Minha tática quando fico em dúvida é voltar pro dicionário etimológico. O Dicio ou o Etimo resolvem 90% dos casos. Se a palavra tem registro de formação afixal no português, é derivada. Se não tem registro e não carrega afixo ativo, é primitiva.

Exemplos práticos para fixar

Caminho primitivo. Caminhoneiro derivado (caminho + onheir + o). Infância derivado de "infante" com sufixo "-ância". Leitura derivado regressivo de "ler". Floricultura derivado parassintético? Não. "Flor" é primitivo, "-icultura" é sufixo. Então é derivação sufixal com composição de radicais, basicamente. Beleza derivado de "belo" com sufixo "-eza". Belíssimo derivação prefixal e sufixal de "belo". Sempiterno "sem-" + "peterno". "Petrino" não existe como palavra isolada no português contemporâneo, então "sempiterno" é composição, não derivação.
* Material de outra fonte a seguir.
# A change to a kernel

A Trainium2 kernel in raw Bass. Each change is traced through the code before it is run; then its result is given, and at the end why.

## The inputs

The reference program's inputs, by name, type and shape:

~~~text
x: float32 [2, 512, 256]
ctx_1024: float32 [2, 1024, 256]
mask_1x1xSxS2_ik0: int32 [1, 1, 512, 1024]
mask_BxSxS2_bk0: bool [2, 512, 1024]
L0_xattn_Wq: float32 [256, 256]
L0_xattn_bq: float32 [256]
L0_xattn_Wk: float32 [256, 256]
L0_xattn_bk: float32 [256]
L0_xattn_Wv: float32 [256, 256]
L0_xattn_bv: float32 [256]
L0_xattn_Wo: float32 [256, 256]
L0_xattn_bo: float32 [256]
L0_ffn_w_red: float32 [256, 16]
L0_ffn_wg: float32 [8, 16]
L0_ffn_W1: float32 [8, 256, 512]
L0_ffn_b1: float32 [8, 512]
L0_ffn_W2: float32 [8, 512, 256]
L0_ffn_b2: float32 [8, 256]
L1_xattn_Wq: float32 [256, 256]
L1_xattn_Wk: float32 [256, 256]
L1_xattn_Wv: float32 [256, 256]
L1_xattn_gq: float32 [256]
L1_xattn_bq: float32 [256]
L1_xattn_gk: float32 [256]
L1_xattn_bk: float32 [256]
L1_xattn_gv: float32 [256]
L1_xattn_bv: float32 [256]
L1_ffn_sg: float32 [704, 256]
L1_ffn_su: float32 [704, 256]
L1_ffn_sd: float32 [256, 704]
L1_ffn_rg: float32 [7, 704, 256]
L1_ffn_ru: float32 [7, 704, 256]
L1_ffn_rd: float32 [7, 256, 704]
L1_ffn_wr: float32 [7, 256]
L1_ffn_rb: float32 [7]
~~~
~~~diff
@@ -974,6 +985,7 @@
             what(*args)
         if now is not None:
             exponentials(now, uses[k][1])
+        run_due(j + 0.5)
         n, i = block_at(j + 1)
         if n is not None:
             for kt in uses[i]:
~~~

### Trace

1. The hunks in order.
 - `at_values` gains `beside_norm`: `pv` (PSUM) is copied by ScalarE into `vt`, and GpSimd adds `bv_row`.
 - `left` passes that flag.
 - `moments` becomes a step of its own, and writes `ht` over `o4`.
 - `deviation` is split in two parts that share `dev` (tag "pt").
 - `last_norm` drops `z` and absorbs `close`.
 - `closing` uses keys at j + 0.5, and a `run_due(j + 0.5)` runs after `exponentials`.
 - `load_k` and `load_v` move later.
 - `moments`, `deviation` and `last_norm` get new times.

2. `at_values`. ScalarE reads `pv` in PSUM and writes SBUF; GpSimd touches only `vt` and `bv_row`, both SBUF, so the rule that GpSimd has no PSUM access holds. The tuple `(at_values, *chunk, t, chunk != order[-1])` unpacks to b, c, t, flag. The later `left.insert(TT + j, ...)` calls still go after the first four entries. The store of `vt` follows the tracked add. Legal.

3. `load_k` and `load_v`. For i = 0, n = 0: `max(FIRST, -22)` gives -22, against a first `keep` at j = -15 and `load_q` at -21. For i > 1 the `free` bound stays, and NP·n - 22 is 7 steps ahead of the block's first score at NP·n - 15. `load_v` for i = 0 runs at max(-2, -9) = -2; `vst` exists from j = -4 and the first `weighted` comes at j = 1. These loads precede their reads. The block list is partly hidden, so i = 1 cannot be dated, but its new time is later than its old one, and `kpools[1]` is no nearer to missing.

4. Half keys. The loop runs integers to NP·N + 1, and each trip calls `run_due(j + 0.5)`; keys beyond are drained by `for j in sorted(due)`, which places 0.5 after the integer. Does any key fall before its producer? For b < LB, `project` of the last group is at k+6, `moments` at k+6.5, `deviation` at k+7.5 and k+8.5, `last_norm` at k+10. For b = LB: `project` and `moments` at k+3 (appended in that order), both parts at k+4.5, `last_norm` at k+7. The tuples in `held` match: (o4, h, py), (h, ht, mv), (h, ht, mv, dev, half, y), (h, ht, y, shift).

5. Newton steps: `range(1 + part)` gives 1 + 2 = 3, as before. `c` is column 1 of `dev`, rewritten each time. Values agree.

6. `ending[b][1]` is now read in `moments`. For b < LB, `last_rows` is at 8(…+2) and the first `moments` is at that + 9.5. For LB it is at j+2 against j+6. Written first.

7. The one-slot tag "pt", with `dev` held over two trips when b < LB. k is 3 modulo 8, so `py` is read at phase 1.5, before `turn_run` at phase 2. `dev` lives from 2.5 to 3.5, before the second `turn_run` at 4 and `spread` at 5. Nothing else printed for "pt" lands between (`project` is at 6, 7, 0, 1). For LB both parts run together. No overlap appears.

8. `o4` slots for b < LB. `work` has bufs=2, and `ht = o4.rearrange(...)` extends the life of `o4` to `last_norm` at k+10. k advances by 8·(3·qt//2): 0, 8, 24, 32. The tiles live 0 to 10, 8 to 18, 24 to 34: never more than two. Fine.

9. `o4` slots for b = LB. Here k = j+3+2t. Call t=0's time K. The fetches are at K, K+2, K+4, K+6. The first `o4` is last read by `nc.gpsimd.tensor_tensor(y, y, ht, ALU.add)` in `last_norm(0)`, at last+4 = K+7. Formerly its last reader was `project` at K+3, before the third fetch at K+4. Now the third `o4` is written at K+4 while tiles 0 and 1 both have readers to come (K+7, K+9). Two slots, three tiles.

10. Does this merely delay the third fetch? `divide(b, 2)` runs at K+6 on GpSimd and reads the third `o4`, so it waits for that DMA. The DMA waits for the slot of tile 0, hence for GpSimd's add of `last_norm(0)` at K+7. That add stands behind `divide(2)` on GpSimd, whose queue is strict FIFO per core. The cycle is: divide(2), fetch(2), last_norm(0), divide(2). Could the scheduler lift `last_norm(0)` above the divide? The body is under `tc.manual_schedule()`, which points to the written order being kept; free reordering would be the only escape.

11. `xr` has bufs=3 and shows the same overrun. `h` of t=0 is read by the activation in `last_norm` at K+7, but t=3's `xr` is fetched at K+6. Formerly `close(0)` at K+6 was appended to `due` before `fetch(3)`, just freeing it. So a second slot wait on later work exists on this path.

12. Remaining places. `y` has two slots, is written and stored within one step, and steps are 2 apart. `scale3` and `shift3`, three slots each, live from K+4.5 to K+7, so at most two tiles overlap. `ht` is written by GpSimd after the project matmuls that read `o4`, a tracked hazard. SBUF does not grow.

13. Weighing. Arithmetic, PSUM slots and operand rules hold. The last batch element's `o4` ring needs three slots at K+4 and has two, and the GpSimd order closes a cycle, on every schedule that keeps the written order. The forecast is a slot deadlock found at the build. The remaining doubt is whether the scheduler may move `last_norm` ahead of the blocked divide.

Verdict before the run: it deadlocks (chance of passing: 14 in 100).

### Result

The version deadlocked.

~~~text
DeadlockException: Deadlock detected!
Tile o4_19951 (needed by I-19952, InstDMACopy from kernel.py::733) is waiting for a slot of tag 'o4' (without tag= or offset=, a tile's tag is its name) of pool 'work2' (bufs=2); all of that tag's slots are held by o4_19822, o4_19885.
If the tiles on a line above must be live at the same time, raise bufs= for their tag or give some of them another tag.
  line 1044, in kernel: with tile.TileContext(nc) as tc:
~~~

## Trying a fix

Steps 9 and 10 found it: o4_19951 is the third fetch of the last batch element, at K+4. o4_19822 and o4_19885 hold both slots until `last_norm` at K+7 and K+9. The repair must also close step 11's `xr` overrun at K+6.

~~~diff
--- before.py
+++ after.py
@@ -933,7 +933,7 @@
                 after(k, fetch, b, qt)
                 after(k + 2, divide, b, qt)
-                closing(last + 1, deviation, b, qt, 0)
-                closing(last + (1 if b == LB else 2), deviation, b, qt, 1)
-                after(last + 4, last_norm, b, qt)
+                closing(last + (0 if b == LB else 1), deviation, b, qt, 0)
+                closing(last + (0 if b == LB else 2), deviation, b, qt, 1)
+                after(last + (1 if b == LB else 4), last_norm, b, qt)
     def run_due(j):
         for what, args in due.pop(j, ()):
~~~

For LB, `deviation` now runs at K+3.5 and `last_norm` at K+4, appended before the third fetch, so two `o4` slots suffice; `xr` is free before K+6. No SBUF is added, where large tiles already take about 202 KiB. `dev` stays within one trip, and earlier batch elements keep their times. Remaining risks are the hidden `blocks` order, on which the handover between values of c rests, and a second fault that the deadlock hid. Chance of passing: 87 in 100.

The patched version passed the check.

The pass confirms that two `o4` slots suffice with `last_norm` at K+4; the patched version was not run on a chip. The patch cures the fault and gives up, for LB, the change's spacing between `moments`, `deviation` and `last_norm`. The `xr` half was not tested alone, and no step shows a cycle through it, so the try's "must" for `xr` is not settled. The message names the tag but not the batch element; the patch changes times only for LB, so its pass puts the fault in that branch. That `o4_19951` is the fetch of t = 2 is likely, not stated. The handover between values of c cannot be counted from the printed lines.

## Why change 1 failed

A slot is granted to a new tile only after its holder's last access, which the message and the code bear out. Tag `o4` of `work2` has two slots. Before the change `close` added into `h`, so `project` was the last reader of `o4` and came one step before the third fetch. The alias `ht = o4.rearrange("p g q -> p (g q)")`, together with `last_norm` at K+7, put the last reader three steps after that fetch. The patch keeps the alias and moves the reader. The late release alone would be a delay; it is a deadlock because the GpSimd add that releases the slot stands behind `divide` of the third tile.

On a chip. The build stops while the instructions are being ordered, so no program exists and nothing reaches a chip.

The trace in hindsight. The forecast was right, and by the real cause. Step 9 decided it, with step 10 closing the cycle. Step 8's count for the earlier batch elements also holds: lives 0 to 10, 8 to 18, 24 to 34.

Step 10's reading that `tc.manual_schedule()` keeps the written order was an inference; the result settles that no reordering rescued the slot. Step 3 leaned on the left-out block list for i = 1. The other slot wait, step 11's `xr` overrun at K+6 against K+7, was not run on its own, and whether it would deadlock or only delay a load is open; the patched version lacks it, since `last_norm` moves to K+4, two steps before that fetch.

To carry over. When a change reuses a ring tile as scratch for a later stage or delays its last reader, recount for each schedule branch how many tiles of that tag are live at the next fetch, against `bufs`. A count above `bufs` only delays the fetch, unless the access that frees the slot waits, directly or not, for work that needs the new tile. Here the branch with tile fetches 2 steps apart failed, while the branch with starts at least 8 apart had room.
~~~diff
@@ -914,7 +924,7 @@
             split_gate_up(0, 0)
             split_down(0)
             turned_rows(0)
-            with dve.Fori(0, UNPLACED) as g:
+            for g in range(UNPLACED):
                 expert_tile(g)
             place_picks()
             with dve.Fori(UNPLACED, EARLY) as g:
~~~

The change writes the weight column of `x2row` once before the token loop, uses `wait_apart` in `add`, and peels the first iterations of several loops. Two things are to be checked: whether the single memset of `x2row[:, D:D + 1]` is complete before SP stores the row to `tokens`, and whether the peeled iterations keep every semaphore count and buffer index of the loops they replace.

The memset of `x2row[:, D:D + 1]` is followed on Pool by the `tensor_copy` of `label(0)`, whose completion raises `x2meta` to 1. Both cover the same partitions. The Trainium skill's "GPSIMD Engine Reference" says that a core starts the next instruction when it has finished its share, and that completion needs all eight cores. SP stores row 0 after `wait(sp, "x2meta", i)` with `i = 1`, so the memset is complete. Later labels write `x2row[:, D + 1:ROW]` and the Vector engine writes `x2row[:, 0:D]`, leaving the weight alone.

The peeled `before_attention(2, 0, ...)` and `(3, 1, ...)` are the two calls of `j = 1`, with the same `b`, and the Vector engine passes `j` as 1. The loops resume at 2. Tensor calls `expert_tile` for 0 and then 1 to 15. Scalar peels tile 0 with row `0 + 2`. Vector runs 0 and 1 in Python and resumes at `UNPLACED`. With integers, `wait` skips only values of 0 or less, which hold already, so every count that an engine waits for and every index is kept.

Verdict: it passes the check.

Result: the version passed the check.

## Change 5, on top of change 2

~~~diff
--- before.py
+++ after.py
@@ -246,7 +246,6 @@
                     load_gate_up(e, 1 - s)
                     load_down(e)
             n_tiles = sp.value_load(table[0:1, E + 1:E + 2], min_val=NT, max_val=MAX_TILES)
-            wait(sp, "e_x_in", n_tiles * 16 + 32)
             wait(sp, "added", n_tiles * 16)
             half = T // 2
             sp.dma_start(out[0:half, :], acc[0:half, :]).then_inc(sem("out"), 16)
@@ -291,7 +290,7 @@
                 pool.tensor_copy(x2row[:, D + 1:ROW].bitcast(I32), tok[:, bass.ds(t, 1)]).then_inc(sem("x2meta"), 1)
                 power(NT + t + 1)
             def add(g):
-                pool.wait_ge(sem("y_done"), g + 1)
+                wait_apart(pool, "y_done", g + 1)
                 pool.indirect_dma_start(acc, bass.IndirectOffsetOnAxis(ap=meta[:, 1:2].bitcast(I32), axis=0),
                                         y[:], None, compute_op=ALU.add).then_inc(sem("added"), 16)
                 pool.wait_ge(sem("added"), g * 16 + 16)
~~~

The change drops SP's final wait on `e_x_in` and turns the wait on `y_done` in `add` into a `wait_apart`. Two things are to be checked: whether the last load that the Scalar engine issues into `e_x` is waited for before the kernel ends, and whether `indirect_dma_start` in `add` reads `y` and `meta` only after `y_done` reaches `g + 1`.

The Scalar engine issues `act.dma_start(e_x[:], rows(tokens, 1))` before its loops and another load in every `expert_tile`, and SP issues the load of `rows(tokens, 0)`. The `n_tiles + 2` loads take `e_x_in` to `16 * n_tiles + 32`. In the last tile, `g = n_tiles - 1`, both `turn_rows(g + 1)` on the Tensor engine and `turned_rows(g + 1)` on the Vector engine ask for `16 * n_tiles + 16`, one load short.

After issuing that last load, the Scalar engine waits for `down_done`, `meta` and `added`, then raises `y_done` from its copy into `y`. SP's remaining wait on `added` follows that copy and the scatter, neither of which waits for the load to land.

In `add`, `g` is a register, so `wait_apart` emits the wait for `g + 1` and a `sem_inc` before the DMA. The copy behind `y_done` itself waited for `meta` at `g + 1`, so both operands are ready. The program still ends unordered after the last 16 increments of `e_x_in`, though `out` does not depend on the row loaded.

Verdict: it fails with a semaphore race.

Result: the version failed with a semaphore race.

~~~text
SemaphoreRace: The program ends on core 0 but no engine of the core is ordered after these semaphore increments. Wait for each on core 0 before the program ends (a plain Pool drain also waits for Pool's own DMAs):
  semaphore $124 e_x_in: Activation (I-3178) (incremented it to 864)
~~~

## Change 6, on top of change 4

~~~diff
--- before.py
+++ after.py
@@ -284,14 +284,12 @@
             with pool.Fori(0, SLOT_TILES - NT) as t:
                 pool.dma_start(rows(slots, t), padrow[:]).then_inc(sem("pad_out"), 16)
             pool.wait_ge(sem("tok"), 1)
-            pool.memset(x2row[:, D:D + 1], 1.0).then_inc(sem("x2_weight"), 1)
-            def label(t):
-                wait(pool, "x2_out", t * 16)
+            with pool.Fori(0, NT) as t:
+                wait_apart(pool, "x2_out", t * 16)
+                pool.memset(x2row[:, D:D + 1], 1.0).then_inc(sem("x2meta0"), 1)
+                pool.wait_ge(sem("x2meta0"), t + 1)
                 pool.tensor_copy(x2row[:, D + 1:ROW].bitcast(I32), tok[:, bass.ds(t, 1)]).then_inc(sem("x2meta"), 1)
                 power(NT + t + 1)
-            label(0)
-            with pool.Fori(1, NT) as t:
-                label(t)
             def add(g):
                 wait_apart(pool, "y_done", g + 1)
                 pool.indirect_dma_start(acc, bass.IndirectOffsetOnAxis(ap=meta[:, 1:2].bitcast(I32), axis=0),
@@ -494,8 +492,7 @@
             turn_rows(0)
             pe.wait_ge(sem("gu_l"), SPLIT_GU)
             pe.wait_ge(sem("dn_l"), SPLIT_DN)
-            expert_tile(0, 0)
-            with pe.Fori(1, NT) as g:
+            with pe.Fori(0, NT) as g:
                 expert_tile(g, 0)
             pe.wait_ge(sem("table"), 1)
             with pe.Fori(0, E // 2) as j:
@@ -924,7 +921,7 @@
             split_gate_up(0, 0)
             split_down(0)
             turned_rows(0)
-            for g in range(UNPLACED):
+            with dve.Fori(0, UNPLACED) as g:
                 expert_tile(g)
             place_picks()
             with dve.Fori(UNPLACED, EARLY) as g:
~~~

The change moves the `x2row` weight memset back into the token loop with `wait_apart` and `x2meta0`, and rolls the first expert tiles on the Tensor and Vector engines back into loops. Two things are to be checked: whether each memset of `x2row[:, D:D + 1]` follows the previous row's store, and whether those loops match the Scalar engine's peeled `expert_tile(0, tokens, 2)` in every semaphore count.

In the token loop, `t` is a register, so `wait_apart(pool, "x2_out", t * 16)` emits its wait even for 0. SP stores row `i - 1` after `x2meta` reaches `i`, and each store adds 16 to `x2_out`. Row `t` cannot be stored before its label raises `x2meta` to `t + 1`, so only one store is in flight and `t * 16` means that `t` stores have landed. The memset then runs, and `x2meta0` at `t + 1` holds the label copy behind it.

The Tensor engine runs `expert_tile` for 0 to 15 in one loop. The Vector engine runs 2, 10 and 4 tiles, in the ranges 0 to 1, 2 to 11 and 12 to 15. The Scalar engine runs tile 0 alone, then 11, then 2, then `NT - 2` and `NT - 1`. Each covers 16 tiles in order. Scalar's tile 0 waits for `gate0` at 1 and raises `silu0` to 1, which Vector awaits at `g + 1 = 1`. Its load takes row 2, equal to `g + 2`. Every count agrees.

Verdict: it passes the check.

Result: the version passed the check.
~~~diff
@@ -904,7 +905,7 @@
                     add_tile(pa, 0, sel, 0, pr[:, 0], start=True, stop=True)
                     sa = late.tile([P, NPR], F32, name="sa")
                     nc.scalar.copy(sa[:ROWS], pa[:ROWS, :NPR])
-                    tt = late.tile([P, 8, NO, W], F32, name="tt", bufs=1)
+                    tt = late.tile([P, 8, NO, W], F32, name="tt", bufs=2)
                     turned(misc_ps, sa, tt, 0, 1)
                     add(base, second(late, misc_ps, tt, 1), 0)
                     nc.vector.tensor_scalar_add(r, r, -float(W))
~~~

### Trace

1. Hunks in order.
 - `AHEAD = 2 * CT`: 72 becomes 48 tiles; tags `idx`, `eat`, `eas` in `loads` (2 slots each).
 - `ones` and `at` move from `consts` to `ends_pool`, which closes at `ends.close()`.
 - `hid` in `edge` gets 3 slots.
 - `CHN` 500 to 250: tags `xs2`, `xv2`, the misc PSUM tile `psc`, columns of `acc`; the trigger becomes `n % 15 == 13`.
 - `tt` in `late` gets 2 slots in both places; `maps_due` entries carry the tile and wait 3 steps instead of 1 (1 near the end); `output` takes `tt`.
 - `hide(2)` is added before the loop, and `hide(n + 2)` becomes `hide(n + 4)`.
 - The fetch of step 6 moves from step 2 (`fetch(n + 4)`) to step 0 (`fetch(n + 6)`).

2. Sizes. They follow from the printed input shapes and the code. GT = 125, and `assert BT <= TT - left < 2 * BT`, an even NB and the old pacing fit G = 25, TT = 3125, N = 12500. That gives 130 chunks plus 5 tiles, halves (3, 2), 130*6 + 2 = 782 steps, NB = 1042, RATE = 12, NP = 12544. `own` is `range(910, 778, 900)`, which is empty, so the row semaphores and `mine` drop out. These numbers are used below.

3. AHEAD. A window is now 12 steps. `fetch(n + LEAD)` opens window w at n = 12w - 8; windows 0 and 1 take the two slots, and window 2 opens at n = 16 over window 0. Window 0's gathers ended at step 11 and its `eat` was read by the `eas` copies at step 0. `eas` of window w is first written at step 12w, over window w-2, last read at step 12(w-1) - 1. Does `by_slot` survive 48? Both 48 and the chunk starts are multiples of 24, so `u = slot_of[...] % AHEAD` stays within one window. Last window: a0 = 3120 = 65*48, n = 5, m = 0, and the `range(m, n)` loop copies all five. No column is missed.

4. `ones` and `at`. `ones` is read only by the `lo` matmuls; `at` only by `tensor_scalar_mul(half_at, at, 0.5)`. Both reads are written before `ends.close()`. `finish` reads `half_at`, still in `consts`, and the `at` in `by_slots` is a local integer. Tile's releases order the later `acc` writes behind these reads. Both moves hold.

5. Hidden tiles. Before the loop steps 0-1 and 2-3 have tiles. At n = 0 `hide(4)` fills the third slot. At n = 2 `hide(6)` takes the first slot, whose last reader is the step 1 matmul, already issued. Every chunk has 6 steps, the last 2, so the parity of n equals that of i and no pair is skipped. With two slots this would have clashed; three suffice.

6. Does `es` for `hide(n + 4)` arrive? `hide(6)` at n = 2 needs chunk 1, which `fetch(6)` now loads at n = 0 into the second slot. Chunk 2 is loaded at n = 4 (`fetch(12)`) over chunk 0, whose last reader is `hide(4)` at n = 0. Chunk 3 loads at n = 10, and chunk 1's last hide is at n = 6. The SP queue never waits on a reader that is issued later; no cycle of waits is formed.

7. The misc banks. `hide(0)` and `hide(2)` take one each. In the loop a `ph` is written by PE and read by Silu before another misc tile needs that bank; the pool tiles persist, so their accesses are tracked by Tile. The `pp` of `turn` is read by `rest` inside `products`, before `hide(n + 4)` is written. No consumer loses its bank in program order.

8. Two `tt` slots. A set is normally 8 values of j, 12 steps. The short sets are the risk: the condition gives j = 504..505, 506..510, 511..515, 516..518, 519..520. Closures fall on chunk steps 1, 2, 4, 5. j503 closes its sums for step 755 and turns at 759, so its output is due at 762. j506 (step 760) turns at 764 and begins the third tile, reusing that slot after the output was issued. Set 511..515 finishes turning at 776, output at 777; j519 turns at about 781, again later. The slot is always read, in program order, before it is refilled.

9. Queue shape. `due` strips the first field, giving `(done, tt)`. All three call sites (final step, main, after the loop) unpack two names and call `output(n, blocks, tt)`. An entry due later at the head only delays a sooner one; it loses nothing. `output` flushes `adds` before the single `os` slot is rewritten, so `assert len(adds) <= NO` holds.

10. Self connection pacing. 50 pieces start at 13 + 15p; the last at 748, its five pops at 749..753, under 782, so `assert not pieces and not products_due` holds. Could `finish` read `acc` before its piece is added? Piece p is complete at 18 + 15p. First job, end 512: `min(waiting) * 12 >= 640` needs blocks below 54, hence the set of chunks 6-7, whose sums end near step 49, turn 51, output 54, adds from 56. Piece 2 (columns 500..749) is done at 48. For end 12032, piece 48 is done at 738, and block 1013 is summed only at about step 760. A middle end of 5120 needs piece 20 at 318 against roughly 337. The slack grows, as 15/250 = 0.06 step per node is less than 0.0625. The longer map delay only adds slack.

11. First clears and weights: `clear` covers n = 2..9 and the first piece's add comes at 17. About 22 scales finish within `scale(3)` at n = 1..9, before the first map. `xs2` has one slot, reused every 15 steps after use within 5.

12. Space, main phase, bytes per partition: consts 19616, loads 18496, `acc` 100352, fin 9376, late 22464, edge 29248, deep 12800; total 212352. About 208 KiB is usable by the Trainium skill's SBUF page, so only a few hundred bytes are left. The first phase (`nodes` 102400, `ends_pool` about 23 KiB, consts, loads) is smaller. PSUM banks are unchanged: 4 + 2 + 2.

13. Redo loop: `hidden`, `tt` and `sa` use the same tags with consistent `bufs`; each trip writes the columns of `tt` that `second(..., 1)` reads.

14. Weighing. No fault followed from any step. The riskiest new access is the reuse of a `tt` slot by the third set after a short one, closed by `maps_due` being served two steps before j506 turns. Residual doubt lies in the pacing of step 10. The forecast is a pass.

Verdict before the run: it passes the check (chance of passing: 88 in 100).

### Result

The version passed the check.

Regra de ouro que ninguém menciona: se a base não existe mais como palavra autônoma no português, o processo não é derivação, é composição ou empréstimo. Isso separa amador de quem entende o assunto.

Quando esse sistema falha

O modelo de primitivo e derivado não cobre tudo. Palavras de origem onomatopeica, estrangeiras sem adaptação morfológica clara, e termos técnicos de áreas específicas frequentemente escapam da classificação. "Bluetooth" não é primitivo nem derivado no sentido tradicional. É um nome próprio virou marca virou termo técnico. A análise morfológica padrão simplesmente não se aplica. Para uso acadêmico ou concursoso, o modelo funciona bem. Para análise linguística séria, você precisa recorrer à morfologia lexical e aos estudos de formação de palavras da tradição generativa. O conhecimento escolar é um pontapé inicial, não a palavra final.